Originally Posted By: Chris142
Originally Posted By: bdcardinal
Originally Posted By: Merkava_4
So is the water pump behind the timing chain cover ?


The water pump bolts to the timing cover like on a Windsor motor. Some of the bolts connect the pump to the cover and some go through both into the block.

So at 5.6 hours the labor alone would have been $784 at my work plus the parts.
people here tell me to go go a warm place over our $90/hr.


We have to pay all of our techs a minimum of $21/hr and 8 hours a day regardless of what they flag due to the clarification of the labor law recently. Since they have to supply their own tools they have to make a minimum of double the minimum wage and must be paid as long as they are clocked in.
 
+1

Hylomar is my go-to gasket surface prep for iffy situations. AFAIK it's the same as old school RR Gasket sealer that was always the deal in the old days. I use spray-on Hylomar most of the time when needed ...
 
Originally Posted By: bdcardinal
Originally Posted By: Chris142
Originally Posted By: bdcardinal
Originally Posted By: Merkava_4
So is the water pump behind the timing chain cover ?


The water pump bolts to the timing cover like on a Windsor motor. Some of the bolts connect the pump to the cover and some go through both into the block.

So at 5.6 hours the labor alone would have been $784 at my work plus the parts.
people here tell me to go go a warm place over our $90/hr.


We have to pay all of our techs a minimum of $21/hr and 8 hours a day regardless of what they flag due to the clarification of the labor law recently. Since they have to supply their own tools they have to make a minimum of double the minimum wage and must be paid as long as they are clocked in.


People either forget or don't understand the cost of running a service dept. That's $21/hr + workman's comp, SS, and medical. The electric bill for a service dept boggles the mind to speak nothing of the taxes, insurance, equipment, building maintenance, etc.
It doesn't take much of a work slowdown to drive it into the red in short order. A winter storm that dramatically slows it down for 2 days can really hit hard.
Parts departments as I remember them always ran as a separate entity within the service department is that true today?
 
Originally Posted By: Trav
Parts departments as I remember them always ran as a separate entity within the service department is that true today?

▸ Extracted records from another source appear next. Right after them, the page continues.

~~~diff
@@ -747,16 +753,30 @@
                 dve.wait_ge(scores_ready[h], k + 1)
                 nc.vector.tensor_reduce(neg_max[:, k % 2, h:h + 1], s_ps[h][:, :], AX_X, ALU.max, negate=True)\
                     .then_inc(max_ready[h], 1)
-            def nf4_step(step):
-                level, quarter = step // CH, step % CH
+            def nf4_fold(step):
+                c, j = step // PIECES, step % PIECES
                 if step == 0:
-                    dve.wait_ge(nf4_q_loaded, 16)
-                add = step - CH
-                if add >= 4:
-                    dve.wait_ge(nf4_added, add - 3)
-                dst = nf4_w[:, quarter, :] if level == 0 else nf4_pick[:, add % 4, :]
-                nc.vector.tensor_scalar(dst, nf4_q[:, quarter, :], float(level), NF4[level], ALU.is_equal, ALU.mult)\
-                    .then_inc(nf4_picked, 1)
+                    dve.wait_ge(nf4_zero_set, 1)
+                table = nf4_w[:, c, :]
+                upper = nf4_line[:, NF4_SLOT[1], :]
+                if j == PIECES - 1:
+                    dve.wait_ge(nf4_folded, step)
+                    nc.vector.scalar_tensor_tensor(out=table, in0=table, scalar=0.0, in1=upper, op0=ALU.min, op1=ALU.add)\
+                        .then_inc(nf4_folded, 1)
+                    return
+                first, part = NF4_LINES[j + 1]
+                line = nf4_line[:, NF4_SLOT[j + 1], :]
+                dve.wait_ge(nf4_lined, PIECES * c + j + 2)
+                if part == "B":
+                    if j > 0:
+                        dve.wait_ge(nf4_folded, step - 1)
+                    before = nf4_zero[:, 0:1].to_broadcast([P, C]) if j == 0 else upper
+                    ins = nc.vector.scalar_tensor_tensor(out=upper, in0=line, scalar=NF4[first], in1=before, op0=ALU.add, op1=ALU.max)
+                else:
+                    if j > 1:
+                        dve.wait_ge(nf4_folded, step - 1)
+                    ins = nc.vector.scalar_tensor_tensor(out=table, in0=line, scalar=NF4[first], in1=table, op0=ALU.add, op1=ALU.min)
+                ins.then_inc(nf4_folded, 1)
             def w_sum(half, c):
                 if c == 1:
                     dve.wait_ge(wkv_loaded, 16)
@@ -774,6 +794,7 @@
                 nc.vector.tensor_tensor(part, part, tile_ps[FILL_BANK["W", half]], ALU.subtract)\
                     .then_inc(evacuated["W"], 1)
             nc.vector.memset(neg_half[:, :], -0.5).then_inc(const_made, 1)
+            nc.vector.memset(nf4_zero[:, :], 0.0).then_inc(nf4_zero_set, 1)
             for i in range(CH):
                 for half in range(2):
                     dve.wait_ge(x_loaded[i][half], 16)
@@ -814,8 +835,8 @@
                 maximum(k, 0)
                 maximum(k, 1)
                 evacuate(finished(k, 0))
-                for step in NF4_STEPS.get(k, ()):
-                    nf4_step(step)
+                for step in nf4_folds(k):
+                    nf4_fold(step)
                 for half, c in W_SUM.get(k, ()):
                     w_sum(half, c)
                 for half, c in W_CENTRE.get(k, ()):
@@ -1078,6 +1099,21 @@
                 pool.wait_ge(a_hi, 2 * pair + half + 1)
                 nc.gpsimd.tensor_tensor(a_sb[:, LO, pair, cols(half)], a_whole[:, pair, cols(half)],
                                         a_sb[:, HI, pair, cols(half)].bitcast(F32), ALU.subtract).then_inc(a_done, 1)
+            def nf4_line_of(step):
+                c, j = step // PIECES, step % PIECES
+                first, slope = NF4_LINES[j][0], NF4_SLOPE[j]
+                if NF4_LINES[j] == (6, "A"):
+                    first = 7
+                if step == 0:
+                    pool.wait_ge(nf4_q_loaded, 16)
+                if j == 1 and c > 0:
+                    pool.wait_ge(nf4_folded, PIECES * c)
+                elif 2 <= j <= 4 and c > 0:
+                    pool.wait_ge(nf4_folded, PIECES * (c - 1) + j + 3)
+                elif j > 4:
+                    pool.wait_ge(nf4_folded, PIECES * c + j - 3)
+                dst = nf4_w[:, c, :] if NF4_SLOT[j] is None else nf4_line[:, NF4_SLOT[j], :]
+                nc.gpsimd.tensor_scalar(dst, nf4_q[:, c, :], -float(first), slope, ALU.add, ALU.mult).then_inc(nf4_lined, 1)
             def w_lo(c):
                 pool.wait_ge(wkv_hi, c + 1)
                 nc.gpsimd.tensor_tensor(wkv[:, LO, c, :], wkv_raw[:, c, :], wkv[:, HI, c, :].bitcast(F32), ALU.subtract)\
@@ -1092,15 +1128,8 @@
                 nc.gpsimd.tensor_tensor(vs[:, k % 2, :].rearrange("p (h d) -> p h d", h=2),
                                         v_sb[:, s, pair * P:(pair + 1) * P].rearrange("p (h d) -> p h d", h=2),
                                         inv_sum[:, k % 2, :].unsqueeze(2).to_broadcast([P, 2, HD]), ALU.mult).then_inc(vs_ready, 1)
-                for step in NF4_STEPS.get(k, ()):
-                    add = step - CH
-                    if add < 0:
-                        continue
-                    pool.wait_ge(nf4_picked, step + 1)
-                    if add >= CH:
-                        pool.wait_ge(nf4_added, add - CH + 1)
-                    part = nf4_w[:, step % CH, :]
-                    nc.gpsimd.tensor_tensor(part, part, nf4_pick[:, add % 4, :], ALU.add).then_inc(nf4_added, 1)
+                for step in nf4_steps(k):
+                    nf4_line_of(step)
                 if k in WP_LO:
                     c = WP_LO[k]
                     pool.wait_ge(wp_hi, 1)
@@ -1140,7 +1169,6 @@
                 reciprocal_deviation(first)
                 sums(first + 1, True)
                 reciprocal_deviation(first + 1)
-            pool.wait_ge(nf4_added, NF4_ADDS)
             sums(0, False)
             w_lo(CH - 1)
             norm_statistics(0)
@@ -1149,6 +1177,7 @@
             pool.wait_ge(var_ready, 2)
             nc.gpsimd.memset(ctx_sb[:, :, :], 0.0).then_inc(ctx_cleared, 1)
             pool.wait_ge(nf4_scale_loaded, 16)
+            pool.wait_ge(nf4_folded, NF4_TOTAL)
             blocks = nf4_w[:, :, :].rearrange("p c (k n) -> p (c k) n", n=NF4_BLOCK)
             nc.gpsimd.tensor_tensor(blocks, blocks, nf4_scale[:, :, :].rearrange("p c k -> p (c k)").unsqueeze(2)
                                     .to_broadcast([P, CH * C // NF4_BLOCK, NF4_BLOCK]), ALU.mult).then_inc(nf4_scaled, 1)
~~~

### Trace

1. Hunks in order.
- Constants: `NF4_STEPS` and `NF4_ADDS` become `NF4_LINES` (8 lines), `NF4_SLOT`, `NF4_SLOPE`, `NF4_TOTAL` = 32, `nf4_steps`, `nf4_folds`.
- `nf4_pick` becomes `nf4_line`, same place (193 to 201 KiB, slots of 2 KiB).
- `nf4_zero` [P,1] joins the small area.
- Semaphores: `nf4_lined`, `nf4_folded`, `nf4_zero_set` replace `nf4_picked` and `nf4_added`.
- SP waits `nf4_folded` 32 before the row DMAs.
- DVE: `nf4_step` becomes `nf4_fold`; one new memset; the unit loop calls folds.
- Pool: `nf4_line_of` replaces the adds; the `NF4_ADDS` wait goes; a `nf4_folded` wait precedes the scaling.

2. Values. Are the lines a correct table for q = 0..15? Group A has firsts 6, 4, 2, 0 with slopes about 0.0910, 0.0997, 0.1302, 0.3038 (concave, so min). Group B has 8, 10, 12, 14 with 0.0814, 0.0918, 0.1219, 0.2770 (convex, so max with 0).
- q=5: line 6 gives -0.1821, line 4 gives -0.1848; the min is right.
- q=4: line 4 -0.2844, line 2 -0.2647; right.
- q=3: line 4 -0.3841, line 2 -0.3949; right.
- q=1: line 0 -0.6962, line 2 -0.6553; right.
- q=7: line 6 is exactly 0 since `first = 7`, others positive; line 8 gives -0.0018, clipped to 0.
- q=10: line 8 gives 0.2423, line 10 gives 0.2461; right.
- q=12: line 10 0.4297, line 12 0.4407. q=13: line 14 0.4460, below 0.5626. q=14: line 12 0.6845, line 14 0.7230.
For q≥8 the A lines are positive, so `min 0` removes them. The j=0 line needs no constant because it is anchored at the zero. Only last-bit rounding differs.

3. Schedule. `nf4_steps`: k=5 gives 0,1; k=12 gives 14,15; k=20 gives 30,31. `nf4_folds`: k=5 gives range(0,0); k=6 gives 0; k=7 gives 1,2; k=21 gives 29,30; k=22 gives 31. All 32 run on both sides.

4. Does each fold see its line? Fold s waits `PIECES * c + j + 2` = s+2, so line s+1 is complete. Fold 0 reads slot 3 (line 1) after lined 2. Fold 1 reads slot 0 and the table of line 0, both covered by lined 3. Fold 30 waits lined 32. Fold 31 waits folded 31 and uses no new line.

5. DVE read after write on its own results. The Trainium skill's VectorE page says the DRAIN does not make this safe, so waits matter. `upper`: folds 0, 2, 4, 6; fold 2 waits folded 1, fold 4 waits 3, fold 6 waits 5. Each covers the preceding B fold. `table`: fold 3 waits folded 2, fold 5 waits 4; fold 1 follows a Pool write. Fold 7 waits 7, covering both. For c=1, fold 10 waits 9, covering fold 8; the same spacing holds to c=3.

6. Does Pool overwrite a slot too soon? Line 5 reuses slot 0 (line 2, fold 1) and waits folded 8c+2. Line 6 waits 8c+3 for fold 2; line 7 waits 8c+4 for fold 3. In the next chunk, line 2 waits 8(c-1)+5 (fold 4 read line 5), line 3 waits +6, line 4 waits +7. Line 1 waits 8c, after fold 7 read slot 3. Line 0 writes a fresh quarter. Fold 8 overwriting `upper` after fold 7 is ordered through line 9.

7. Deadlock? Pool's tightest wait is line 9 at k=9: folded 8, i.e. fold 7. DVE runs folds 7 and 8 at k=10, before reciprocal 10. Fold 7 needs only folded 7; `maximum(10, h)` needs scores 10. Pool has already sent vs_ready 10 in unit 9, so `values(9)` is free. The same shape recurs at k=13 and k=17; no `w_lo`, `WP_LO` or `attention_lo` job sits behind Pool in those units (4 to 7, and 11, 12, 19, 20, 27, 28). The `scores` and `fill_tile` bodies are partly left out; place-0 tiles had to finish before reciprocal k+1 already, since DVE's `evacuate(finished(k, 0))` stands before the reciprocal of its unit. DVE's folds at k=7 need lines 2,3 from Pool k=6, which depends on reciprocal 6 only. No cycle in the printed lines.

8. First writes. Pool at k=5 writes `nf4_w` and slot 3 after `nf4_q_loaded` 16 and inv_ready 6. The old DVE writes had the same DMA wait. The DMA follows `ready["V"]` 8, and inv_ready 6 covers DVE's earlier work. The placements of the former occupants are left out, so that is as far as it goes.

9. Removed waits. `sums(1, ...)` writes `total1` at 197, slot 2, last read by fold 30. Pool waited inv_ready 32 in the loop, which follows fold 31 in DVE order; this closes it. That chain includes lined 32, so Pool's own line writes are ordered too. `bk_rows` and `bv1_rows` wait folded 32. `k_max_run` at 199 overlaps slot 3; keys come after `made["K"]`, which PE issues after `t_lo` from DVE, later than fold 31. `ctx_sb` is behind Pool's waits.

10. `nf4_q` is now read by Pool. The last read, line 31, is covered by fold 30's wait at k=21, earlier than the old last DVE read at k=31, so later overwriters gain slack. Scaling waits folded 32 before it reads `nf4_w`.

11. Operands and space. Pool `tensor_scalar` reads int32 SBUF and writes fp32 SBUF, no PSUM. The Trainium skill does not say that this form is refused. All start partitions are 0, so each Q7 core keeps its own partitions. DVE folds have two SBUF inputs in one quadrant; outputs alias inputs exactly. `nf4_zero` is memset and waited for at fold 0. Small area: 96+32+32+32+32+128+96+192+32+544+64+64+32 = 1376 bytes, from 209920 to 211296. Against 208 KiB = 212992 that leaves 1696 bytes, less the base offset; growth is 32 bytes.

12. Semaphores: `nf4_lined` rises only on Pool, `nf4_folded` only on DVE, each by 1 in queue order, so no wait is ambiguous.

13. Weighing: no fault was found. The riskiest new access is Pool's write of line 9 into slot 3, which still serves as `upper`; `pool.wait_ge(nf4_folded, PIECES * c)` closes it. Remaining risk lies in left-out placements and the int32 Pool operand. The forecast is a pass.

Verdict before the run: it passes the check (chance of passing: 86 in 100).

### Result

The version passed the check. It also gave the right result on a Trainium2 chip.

Pretty much. We are not a part of the service department, but fall under the "fixed ops" side of the business. We actually are the most profitable department in all 7 of our owner's stores. We don't do the parts profit transfer to service like a lot of dealers do.
 
Originally Posted By: Trav
Do you markup the service and used car dept?


Parts billed on ROs do not get a discount unless it is a fleet account or customer service issue and internally sold parts are at cost +40%.